(Information shown begins)

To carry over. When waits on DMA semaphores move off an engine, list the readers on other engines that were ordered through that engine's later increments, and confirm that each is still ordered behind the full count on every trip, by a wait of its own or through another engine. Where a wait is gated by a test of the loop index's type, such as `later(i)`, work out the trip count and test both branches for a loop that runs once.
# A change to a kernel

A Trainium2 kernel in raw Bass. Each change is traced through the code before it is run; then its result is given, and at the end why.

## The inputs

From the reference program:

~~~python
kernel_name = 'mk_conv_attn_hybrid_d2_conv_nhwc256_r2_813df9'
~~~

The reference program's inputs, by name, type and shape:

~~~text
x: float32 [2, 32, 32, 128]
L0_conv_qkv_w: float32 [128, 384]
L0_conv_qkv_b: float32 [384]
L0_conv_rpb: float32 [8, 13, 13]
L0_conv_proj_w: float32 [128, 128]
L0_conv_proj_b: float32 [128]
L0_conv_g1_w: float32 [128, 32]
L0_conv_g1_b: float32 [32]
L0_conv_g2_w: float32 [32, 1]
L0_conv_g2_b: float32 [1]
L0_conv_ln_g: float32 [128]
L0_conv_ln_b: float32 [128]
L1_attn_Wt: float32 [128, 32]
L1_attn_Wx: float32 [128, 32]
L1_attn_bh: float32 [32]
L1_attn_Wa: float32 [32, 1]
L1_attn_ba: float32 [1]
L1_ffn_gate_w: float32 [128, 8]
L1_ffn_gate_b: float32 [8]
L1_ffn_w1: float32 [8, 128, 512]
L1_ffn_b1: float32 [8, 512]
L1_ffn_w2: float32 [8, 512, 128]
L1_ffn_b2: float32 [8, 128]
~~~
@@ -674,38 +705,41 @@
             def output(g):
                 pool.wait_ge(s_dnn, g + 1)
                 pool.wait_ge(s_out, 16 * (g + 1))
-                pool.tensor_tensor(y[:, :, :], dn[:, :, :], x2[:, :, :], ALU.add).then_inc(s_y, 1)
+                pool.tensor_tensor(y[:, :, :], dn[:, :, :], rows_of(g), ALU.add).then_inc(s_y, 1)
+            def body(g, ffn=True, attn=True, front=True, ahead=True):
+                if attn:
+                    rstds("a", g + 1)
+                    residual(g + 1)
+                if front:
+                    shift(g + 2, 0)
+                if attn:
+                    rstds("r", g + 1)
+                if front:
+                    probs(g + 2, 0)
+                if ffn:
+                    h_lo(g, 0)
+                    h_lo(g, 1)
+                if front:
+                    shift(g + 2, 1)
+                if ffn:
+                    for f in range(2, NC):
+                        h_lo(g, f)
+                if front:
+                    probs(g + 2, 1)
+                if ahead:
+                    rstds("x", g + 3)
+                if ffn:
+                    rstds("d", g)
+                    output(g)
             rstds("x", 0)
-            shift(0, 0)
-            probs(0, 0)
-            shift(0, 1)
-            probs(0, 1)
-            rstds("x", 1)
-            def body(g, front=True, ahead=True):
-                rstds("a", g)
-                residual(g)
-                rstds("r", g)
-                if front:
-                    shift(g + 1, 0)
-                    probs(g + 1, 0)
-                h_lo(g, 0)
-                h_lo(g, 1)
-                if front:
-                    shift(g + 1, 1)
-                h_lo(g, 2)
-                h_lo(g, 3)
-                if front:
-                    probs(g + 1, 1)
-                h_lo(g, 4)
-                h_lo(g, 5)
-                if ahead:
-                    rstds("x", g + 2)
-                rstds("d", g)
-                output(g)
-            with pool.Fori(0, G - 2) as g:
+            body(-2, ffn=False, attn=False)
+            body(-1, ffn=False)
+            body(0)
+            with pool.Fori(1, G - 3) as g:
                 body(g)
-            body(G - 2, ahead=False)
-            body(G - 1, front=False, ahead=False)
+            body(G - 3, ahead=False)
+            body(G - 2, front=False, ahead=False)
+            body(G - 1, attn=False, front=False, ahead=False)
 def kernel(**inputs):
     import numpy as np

(Information shown ends)
(Information shown begins)

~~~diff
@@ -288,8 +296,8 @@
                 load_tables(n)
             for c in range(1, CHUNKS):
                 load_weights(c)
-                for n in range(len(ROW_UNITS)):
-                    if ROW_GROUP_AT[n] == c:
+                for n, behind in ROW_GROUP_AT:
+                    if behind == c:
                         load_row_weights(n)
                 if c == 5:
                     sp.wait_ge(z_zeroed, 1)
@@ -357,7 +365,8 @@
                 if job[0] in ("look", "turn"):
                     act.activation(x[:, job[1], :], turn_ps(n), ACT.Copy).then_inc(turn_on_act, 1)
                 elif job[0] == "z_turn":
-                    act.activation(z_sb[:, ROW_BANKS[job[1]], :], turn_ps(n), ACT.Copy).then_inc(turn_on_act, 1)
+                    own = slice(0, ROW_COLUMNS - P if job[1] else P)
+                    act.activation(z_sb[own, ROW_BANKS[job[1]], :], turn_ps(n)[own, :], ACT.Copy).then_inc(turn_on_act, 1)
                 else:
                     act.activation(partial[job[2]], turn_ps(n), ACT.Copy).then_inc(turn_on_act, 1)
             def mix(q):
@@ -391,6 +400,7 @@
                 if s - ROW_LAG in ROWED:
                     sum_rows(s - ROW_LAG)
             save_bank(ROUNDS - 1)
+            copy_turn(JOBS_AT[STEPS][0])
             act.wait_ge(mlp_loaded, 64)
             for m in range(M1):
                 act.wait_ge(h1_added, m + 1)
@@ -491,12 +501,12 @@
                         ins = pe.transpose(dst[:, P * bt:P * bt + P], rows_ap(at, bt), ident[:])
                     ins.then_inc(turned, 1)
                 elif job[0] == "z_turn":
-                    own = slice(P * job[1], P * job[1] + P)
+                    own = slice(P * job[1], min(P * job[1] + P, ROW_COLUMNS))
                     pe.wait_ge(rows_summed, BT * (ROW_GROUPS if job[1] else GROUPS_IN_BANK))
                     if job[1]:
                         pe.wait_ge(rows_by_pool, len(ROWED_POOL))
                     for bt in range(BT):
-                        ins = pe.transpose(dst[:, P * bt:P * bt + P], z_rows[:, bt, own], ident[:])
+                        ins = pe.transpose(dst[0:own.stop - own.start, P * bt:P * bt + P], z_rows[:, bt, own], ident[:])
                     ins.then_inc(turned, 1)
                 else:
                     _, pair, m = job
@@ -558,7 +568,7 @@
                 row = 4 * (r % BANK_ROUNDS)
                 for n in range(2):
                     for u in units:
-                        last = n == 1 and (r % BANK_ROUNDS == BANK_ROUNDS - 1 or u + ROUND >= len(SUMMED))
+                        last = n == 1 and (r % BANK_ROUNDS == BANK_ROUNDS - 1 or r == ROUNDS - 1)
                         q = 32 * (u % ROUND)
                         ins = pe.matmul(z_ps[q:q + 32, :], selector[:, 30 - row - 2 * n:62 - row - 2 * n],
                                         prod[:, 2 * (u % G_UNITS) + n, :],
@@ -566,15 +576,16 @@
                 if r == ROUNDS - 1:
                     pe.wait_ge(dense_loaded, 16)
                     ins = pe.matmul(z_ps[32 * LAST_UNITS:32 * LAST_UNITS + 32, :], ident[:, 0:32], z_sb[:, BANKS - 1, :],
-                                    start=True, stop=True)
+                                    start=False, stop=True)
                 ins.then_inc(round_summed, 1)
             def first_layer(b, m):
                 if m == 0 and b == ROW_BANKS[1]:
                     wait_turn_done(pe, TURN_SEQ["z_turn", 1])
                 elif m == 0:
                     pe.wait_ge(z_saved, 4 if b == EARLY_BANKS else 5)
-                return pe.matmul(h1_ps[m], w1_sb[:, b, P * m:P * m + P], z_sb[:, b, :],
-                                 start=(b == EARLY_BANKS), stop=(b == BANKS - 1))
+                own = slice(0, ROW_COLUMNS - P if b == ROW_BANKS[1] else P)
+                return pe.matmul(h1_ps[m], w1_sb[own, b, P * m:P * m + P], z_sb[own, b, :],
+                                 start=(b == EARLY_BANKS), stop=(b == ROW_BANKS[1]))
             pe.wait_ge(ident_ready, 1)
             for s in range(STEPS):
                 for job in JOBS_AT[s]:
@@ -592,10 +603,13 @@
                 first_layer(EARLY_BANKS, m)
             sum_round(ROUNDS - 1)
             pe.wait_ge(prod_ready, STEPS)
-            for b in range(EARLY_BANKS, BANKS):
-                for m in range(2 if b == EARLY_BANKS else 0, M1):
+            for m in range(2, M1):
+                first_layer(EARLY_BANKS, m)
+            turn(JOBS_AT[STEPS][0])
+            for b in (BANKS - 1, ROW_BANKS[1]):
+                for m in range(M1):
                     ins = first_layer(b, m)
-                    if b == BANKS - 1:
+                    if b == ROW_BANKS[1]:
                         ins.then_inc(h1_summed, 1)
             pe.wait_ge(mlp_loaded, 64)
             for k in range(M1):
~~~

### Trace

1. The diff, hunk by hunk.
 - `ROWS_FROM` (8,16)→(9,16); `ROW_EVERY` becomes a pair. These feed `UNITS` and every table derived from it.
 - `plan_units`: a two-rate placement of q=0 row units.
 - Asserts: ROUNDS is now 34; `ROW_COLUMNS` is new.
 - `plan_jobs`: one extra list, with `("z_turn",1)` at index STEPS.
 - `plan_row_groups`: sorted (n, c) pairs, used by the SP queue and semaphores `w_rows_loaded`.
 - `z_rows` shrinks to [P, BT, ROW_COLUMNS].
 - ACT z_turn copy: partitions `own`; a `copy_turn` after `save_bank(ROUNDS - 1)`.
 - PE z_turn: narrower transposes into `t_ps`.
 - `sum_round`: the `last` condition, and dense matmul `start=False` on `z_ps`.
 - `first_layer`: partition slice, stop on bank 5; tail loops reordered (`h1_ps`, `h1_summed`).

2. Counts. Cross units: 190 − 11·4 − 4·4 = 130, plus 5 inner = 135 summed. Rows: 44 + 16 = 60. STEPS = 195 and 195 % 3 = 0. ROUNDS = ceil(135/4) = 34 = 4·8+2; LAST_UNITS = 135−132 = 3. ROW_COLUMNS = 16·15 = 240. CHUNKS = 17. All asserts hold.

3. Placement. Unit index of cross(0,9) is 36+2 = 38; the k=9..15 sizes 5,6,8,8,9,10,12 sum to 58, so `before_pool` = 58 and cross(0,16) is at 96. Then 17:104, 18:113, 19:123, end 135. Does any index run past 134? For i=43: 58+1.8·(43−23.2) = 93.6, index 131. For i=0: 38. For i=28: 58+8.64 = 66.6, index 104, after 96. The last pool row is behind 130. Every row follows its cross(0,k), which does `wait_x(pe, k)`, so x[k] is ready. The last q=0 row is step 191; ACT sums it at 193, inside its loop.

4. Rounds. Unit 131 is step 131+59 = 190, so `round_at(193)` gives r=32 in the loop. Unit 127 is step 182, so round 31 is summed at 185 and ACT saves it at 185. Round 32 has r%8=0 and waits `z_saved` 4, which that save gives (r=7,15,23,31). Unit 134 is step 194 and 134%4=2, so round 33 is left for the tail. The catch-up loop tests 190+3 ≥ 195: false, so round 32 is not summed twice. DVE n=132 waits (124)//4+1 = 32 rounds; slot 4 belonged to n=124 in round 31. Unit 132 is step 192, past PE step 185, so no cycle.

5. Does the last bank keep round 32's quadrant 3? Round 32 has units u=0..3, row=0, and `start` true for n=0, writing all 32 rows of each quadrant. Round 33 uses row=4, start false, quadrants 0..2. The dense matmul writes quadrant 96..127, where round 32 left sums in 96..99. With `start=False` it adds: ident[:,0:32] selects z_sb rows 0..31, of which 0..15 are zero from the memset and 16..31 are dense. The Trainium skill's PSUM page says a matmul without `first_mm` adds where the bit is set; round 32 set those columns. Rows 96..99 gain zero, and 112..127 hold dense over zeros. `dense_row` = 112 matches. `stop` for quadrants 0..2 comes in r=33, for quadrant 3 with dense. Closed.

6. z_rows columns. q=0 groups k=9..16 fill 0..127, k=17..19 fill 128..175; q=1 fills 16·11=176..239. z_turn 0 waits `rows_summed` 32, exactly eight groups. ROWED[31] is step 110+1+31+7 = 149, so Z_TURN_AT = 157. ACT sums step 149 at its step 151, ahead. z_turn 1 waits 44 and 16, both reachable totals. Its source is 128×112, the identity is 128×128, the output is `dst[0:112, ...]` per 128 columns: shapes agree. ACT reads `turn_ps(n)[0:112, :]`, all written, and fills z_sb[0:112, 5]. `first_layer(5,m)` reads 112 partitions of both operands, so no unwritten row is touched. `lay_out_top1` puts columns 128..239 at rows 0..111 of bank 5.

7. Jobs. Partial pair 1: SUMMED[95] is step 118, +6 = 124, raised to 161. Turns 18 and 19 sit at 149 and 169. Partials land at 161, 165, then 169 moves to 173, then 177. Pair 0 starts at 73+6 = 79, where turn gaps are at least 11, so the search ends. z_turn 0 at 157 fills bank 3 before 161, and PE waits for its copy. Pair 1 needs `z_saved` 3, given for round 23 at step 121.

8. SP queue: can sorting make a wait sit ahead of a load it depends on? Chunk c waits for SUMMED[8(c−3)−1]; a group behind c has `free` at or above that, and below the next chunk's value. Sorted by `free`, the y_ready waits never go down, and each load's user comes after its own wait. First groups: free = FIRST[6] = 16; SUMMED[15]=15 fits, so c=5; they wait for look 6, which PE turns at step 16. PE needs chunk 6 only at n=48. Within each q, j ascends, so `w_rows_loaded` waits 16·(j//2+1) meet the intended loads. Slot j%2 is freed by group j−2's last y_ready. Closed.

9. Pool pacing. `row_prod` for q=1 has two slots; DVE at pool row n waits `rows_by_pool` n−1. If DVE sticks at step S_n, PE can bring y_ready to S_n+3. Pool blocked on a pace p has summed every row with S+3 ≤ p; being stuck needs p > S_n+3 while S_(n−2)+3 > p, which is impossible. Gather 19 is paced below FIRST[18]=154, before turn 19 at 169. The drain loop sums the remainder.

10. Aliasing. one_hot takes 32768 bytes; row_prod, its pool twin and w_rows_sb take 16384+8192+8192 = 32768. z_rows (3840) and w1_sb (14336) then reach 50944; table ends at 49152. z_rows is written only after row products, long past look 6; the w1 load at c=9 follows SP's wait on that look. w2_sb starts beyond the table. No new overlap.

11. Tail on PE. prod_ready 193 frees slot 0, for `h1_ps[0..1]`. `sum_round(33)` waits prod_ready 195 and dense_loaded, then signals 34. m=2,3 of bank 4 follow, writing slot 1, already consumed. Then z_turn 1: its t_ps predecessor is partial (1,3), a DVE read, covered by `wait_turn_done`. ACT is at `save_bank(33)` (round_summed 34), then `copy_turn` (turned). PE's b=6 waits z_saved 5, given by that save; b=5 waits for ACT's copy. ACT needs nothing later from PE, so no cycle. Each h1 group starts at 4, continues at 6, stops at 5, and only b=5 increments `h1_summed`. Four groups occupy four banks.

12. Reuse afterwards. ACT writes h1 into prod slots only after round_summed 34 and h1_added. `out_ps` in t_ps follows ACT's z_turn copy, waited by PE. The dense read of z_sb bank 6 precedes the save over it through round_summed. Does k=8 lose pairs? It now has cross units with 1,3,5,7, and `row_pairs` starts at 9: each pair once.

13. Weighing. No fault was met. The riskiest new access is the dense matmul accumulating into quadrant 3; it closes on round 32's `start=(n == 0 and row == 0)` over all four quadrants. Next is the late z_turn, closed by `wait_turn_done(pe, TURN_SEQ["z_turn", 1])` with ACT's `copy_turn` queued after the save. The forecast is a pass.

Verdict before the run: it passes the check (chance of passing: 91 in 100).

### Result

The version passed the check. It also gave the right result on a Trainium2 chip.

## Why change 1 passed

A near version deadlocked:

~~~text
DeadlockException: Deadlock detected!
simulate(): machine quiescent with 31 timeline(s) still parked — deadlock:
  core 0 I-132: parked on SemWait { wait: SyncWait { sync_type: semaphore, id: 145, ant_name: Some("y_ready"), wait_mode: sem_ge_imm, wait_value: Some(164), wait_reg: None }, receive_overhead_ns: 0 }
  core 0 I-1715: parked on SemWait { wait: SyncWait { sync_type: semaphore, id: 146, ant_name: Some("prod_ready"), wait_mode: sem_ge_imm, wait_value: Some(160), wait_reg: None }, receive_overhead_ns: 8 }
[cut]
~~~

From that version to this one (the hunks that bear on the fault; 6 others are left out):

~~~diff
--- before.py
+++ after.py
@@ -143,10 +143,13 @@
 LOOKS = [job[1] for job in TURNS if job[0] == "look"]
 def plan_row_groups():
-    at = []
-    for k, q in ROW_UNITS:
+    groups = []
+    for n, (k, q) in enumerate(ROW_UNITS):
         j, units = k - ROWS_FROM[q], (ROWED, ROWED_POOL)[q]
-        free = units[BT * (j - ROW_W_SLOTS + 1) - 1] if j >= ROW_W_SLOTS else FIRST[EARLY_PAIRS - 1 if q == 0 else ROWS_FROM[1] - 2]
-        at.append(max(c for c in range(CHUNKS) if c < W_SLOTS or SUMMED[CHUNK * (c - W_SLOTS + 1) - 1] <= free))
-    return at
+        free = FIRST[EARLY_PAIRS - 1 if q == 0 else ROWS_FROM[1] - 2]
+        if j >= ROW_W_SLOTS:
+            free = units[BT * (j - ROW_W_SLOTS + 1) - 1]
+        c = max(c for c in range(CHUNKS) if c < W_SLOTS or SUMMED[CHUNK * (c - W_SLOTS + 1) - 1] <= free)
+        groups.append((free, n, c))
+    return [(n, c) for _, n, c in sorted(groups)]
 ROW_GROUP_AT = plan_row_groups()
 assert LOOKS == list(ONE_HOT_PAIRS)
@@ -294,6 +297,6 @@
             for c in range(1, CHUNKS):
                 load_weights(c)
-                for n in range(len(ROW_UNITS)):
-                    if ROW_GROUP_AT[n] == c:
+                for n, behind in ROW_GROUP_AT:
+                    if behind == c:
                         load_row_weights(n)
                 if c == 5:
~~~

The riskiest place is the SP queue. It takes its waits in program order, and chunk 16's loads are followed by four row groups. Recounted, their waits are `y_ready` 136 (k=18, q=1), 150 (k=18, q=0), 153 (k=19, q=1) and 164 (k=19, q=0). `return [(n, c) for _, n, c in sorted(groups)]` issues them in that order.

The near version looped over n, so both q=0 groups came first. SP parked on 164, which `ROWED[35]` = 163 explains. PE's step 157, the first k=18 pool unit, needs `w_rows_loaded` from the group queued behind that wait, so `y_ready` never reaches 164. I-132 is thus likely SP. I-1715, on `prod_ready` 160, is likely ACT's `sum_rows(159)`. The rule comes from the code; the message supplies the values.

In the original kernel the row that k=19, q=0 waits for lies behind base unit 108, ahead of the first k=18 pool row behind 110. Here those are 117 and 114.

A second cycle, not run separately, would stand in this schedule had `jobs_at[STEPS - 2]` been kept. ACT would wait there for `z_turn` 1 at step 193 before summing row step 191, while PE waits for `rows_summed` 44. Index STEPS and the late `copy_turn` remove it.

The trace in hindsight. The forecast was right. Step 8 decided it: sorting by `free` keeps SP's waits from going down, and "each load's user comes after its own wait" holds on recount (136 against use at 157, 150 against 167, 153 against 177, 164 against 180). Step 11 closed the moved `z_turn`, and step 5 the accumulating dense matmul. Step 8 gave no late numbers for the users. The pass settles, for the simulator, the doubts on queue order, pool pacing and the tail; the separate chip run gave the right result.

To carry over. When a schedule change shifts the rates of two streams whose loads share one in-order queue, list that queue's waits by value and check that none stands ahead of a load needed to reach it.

(Information shown ends)

▶ **Requirement**:
From the records above, copy out the line with "3. Placement. Unit", the line with "5. Does the", and every line between them, word for word.

▶ **Answer area**:
3. Placement. Unit index of cross(0,9) is 36+2 = 38; the k=9..15 sizes 5,6,8,8,9,10,12 sum to 58, so `before_pool` = 58 and cross(0,16) is at 96. Then 17:104, 18:113, 19:123, end 135. Does any index run past 134? For i=43: 58+1.8·(43−23.2) = 93.6, index 131. For i=0: 38. For i=28: 58+8.64 = 66.6, index 104, after 96. The last pool row is behind 130. Every row follows its cross(0,k), which does `wait_x(pe, k)`, so x[k] is ready. The last q=0 row is step 191; ACT sums it at 193, inside its loop.

4. Rounds. Unit 131 is step 131+59 = 190, so `round_at(193)` gives r=32 in the loop. Unit 127 is step 182, so round 31 is summed at 185 and ACT saves it at 185. Round 32 has r%8=0 and waits `z_saved` 4, which that save gives (r=7,15,23,31). Unit 134 is step 194 and 134%4=2, so round 33 is left for the tail. The catch-up loop tests 190+3 ≥ 195: false, so round 32 is not summed twice. DVE n=132 waits (124)//4+1 = 32 rounds; slot 4 belonged to n=124 in round 31. Unit 132 is step 192, past PE step 185, so no cycle.

5. Does the last bank keep round 32's quadrant 3? Round 32 has units u=0..3, row=0, and `start` true for n=0, writing all 32 rows of each quadrant. Round 33 uses row=4, start false, quadrants 0..2. The dense matmul writes quadrant 96..127, where round 32 left sums in 96..99. With `start=False` it adds: ident[:,0:32] selects z_sb rows 0..31, of which 0..15 are zero from the memset and 16..31 are dense. The Trainium skill's PSUM page says a matmul without `first_mm` adds where the bit is set; round 32 set those columns. Rows 96..99 gain zero, and 112..127 hold dense over zeros. `dense_row` = 112 matches. `stop` for quadrants 0..2 comes in r=33, for quadrant 3 with dense. Closed.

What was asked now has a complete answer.